Когда вошла мать, он нажал кнопку на капельнице с морфием.
— Что? Прощальные слова? — спросила мать.
— Я надеюсь, что все было не зря, — ответил он. Остаток его жизни — около четырех часов — я сидела в кресле и рыдала, а мать пила на кухне и время от времени заглядывала в кабинет, чтобы посмотреть, умер он или нет.
Наконец, он умер.
— Все, верно? — спросила мать.
Сиделка проверила пульс, потом одеялом накрыла отца с головой.
Воспоминание должно было бы разворошить во мне ощущение грусти. Должно было разжечь угли горя. Но этого не произошло. Вспоминая все это на кровати Ривы, я почти ничего не чувствовала. Лишь легкое раздражение из-за неровного матраса и громкого свиста синтетической ткани спальника, когда я ворочалась. Наверху родственники Ривы включили на полную громкость телевизор. Звуки, сопровождавшие остросюжетную программу «Закон и порядок», проникали сквозь пол.

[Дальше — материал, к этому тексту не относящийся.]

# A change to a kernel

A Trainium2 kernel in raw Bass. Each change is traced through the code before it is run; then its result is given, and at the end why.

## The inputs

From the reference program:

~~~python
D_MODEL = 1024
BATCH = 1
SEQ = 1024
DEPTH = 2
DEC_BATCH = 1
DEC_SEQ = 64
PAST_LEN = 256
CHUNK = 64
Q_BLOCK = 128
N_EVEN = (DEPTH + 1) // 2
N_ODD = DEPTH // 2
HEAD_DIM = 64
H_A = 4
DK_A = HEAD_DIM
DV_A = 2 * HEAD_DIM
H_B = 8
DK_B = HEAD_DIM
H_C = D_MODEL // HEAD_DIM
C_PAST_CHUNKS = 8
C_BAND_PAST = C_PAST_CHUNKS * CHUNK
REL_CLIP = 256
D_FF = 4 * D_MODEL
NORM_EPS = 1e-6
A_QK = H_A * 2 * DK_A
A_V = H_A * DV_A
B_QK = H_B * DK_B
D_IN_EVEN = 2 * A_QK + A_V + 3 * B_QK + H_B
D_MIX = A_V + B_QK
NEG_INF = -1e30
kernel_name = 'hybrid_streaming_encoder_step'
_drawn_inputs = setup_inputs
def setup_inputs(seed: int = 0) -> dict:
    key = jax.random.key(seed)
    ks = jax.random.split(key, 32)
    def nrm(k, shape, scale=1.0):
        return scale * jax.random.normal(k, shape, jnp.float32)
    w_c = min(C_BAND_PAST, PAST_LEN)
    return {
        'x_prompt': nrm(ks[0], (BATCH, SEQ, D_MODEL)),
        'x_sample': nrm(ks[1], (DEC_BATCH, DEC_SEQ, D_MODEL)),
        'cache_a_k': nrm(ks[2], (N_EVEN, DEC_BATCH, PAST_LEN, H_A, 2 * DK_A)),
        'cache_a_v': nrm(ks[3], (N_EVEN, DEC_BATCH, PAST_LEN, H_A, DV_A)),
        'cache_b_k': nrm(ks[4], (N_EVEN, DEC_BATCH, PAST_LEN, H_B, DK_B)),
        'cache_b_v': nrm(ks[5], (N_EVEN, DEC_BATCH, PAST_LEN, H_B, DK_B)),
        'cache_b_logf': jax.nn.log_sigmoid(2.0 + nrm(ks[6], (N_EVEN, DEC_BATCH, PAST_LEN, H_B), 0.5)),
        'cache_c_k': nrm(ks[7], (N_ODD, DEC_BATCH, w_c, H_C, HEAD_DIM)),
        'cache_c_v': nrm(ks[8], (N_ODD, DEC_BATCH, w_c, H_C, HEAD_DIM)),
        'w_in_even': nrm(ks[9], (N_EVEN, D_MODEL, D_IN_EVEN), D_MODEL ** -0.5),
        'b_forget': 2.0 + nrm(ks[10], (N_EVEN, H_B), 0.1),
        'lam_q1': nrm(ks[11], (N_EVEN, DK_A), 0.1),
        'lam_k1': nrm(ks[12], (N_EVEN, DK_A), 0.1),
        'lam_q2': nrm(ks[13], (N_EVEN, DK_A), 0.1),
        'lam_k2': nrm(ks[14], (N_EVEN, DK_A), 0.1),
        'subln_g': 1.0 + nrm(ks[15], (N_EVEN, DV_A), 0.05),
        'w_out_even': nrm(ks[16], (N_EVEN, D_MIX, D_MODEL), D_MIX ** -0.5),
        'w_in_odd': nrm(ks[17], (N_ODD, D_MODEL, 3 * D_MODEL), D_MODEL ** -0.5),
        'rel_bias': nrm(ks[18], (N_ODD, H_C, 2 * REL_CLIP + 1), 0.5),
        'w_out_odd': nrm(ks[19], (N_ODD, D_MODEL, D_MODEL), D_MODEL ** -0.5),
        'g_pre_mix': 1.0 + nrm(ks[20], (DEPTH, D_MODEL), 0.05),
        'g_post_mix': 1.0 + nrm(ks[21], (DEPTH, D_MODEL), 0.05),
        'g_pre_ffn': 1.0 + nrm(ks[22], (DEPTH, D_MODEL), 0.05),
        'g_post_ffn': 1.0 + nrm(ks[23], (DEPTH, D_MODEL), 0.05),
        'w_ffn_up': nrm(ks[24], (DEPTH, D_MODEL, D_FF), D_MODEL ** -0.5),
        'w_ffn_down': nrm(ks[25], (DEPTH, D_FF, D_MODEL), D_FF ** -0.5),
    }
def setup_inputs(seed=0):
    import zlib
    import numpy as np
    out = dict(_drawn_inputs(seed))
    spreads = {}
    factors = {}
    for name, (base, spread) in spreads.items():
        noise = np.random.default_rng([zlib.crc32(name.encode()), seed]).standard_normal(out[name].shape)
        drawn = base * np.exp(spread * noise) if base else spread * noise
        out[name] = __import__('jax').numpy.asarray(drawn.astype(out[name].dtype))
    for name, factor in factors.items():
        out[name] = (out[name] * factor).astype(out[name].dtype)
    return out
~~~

Я не была на похоронах почти семь лет. Похороны матери были быстрыми и предельно простыми. Они проходили в часовне зала ритуальных услуг. Гости едва заполнили первые ряды — пришли несколько соседей, сестра моего отца, я и наша экономка. В адресной книге матери были только доктора — ее и отца. Был на похоронах и мой школьный учитель, который вел у нас уроки по искусству. «Не поддавайся унынию, милая, — сказал он. — Звони мне, если тебе понадобится поддержка взрослого. Звони в любое время». Но я так никогда и не звонила ему.

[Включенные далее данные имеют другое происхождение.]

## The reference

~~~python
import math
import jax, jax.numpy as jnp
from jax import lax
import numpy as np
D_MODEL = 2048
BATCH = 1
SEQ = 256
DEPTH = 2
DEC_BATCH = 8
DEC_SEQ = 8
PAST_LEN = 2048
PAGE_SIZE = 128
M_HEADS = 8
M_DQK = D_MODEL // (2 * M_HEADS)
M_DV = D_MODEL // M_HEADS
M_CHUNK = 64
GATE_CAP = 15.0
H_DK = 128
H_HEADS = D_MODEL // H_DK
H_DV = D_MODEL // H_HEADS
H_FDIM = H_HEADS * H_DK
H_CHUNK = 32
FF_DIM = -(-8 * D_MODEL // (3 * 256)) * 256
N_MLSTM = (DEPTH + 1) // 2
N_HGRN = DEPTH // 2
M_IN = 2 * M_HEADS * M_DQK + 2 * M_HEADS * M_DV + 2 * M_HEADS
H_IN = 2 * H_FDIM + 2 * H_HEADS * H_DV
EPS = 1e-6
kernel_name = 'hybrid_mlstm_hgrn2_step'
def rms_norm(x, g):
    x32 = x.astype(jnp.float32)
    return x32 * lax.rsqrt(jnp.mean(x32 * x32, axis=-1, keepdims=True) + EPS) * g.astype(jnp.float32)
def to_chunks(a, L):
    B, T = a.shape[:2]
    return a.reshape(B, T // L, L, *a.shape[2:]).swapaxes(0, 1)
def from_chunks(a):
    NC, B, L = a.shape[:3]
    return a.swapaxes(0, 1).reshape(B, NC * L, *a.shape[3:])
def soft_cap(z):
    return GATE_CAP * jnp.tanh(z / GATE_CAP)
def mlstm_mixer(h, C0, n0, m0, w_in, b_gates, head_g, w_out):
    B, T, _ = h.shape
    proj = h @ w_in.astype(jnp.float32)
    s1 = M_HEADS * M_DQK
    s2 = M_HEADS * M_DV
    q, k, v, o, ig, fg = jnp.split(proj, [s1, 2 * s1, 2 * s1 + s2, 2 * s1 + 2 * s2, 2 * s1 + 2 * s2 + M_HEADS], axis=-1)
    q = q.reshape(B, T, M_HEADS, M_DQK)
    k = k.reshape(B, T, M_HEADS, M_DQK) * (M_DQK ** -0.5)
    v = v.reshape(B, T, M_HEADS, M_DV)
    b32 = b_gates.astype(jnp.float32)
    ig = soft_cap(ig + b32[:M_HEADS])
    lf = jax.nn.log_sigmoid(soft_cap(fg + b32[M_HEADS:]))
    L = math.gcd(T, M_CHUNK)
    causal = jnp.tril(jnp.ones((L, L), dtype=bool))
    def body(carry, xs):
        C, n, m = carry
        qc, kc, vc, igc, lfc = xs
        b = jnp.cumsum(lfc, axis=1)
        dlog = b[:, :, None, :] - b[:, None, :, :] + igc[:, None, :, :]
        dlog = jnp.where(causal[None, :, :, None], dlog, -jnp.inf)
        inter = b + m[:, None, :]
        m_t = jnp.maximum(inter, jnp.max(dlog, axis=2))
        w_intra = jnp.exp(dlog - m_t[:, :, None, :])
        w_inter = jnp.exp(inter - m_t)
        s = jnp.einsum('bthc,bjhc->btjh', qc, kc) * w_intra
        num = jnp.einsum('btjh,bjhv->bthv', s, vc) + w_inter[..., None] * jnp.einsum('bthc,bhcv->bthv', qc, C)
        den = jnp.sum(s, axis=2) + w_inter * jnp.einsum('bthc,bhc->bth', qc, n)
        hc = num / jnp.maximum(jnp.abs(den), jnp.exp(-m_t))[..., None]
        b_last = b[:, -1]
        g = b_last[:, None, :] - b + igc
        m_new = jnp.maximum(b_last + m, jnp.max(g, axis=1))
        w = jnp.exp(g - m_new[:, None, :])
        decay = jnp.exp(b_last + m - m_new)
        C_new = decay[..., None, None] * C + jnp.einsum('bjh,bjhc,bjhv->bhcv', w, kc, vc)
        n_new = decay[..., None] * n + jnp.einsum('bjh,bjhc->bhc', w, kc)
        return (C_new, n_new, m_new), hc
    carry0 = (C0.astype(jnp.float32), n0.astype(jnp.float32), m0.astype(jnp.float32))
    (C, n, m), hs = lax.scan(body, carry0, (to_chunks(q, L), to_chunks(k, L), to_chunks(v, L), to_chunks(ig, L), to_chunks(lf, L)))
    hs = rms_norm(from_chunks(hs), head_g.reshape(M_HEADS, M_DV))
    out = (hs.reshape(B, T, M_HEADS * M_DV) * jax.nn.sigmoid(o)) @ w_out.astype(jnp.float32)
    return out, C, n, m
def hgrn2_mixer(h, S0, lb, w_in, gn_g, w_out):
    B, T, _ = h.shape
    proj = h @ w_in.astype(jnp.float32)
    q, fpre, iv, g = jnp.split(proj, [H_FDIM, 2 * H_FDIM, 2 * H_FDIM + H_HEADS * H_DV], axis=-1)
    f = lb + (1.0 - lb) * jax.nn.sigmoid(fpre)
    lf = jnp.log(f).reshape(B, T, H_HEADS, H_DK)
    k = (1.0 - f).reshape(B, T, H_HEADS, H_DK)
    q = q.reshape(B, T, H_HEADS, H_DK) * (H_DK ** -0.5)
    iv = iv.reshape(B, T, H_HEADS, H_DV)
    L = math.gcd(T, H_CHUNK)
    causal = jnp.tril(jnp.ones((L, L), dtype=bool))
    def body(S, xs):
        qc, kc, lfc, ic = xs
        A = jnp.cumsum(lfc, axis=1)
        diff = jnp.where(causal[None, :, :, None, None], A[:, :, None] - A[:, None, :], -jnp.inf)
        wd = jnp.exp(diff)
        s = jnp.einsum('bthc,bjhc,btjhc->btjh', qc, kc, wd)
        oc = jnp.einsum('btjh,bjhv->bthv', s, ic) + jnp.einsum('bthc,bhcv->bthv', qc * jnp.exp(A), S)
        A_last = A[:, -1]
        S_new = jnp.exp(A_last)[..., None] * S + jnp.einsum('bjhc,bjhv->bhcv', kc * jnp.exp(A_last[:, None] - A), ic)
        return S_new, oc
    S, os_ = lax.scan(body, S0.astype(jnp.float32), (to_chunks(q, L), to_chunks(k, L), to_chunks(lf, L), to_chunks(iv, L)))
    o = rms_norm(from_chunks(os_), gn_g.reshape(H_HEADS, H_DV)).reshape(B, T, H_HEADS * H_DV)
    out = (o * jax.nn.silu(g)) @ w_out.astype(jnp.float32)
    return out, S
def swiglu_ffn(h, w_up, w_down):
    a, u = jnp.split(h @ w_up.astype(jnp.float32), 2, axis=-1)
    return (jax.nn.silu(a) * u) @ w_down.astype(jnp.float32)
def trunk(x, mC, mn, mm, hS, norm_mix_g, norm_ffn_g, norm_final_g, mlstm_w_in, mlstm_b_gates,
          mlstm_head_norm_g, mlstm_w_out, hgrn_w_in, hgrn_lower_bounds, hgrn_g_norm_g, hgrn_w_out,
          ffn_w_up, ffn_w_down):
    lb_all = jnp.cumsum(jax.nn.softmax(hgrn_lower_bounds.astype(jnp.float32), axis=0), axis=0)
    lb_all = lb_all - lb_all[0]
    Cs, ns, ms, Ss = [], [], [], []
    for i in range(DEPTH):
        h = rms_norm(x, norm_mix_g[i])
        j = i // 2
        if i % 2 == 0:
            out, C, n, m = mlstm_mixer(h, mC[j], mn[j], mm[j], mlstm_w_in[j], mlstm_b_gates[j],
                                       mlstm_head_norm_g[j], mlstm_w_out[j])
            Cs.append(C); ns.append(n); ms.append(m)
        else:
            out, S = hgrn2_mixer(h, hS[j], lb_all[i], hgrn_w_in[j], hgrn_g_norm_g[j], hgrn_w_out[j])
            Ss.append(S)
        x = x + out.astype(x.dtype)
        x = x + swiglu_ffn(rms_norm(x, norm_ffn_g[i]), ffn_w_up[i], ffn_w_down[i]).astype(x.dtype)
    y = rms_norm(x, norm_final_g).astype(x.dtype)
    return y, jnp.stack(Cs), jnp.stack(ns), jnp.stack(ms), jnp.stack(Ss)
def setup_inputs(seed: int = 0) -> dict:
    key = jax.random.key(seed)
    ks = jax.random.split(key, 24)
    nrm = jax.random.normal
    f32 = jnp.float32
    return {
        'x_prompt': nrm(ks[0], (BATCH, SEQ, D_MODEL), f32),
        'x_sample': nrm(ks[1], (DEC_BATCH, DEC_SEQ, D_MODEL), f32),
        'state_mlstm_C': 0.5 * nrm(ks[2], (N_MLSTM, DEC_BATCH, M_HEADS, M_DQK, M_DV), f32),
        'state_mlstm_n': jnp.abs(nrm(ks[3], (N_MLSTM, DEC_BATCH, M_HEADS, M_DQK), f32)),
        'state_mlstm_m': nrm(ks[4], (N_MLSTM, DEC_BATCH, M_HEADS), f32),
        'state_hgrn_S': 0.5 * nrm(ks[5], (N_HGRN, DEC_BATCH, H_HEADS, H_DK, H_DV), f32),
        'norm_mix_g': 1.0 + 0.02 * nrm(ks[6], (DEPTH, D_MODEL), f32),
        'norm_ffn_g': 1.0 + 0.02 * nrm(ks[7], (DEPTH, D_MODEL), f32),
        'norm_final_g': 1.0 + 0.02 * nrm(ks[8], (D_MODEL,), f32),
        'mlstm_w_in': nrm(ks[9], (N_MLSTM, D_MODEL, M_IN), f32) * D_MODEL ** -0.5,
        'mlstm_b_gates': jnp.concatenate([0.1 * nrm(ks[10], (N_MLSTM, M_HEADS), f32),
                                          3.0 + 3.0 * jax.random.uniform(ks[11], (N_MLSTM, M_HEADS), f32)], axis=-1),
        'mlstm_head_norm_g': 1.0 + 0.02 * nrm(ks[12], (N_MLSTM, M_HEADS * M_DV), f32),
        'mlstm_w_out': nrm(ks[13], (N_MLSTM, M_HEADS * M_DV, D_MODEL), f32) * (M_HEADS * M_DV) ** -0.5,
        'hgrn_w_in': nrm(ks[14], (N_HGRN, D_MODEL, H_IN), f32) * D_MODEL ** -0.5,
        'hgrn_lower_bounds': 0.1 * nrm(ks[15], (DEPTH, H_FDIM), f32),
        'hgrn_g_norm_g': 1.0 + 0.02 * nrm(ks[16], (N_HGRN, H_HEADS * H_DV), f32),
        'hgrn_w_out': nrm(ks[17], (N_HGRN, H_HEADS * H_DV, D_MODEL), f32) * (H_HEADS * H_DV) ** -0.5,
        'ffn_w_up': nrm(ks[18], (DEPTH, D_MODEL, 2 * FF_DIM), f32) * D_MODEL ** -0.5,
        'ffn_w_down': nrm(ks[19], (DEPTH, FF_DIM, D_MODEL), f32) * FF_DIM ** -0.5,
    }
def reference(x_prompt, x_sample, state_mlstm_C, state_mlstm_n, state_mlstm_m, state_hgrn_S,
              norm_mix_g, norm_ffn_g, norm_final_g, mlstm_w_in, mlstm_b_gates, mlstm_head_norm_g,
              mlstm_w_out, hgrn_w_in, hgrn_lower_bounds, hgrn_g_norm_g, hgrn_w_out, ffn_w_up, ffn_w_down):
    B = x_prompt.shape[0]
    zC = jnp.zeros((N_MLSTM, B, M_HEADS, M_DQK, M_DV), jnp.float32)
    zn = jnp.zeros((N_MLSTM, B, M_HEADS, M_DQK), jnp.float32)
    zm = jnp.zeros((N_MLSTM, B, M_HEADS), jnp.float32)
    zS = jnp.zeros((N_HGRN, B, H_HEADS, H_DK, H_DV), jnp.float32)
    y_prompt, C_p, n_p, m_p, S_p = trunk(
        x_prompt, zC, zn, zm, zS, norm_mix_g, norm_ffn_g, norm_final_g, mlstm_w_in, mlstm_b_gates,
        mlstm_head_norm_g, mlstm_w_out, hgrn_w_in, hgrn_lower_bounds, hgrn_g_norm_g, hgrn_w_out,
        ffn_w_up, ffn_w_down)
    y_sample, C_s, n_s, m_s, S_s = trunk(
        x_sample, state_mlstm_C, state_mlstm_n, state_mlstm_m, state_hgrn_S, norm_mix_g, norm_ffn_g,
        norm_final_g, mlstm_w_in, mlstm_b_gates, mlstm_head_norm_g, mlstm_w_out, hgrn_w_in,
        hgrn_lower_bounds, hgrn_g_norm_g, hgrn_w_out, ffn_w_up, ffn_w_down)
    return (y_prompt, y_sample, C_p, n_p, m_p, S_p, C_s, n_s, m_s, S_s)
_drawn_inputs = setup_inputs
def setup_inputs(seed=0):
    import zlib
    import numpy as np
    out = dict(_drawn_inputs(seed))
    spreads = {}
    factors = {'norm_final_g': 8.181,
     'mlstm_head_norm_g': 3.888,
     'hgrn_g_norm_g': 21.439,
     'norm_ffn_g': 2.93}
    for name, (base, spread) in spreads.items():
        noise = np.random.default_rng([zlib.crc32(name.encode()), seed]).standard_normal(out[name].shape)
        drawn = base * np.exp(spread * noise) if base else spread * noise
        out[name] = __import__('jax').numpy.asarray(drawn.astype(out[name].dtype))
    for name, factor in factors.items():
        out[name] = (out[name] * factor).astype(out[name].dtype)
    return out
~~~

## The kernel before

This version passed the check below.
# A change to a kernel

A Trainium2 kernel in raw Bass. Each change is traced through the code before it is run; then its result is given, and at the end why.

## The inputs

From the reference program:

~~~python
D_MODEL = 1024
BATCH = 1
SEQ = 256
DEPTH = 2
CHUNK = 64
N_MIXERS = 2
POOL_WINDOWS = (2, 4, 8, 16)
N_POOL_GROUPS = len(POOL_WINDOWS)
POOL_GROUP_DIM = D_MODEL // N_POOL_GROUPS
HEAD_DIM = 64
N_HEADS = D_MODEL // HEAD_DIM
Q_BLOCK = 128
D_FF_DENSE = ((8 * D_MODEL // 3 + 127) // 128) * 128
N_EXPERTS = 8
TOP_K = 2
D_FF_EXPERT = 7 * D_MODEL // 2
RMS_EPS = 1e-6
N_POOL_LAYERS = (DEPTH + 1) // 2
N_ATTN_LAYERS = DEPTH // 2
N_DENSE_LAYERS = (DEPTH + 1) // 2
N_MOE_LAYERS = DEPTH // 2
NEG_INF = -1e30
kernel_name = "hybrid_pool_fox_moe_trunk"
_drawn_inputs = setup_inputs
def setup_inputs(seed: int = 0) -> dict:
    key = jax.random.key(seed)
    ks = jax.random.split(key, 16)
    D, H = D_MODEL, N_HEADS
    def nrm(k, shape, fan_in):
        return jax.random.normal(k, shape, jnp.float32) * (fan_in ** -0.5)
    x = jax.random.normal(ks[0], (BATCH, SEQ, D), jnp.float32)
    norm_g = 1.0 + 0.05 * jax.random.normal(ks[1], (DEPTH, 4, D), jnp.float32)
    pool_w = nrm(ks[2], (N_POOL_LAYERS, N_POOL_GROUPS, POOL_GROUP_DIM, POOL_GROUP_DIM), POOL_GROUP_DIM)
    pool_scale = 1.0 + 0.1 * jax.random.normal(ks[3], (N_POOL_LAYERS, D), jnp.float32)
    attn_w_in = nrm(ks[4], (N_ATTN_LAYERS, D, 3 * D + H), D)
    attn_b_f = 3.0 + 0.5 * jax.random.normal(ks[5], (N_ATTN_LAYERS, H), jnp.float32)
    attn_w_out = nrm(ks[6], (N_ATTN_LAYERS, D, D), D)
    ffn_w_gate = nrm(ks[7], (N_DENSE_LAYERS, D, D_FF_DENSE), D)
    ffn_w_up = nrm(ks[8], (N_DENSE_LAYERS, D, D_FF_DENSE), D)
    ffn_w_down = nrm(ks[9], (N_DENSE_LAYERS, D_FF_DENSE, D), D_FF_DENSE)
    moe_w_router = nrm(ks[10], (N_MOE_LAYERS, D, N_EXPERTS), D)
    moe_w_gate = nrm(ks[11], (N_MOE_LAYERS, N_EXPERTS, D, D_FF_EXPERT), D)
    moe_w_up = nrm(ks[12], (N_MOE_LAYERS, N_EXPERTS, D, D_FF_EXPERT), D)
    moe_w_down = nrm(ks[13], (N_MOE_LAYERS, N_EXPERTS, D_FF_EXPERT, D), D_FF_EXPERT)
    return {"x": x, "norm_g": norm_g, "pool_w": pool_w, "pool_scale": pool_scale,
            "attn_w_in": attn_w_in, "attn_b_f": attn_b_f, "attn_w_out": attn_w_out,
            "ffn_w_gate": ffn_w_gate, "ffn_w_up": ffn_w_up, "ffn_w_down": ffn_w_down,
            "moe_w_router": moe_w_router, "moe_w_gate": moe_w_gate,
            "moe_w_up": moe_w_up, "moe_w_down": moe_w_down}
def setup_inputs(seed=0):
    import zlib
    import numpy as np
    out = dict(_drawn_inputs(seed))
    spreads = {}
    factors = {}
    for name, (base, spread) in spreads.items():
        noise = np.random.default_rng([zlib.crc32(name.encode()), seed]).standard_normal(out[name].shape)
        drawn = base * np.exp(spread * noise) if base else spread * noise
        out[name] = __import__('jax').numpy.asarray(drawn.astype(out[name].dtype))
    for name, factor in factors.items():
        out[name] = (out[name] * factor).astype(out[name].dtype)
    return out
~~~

С другой стороны, похороны моего отца прошли на высоком уровне. Там были и напечатанные программки, и длинные речи. Люди прилетели из всех штатов, чтобы отдать дать уважения. Скамьи в университетской церкви были жесткие, и кости моей задницы стучали о твердую древесину. Я сидела на первом ряду рядом с матерью и старалась не обращать внимания на ее вздохи и покашливание. Ее перламутровая помада была наложена таким толстым слоем, что начала таять и стекать. Когда ректор университета объявил, что отдел науки установит исследовательскую стипендию имени моего отца, мать застонала. Я взяла ее руку и держала так. С моей стороны было смелостью решиться на это, но я думала, что теперь мы, возможно, сблизимся, что у нас есть нечто общее, огромное общее — умерший человек, чью фамилию мы обе носили. Ее рука была ледяная и костлявая, как у моего отца на смертном одре несколько дней назад. Теперь я вижу в этом явное предзнаменование, но тогда я об этом не подумала. Меньше чем через минуту она высвободила свою руку и стала искать в сумочке маленькую коробочку для таблеток. Я не знала точно, что она принимала в тот день, вероятно, что-то стимулирующее. Во время церемонии она сидела в пальто, возилась с чулками, волосами, злобно оглядывалась назад, на заполненные людьми скамьи позади нас каждый раз, когда слышала, что кто-то вздыхал, шмыгал носом или шептался. Часы тянулись бесконечно. Сначала все кого-то ждали, потом сидели на официальной церемонии. Мать недовольно хмурилась.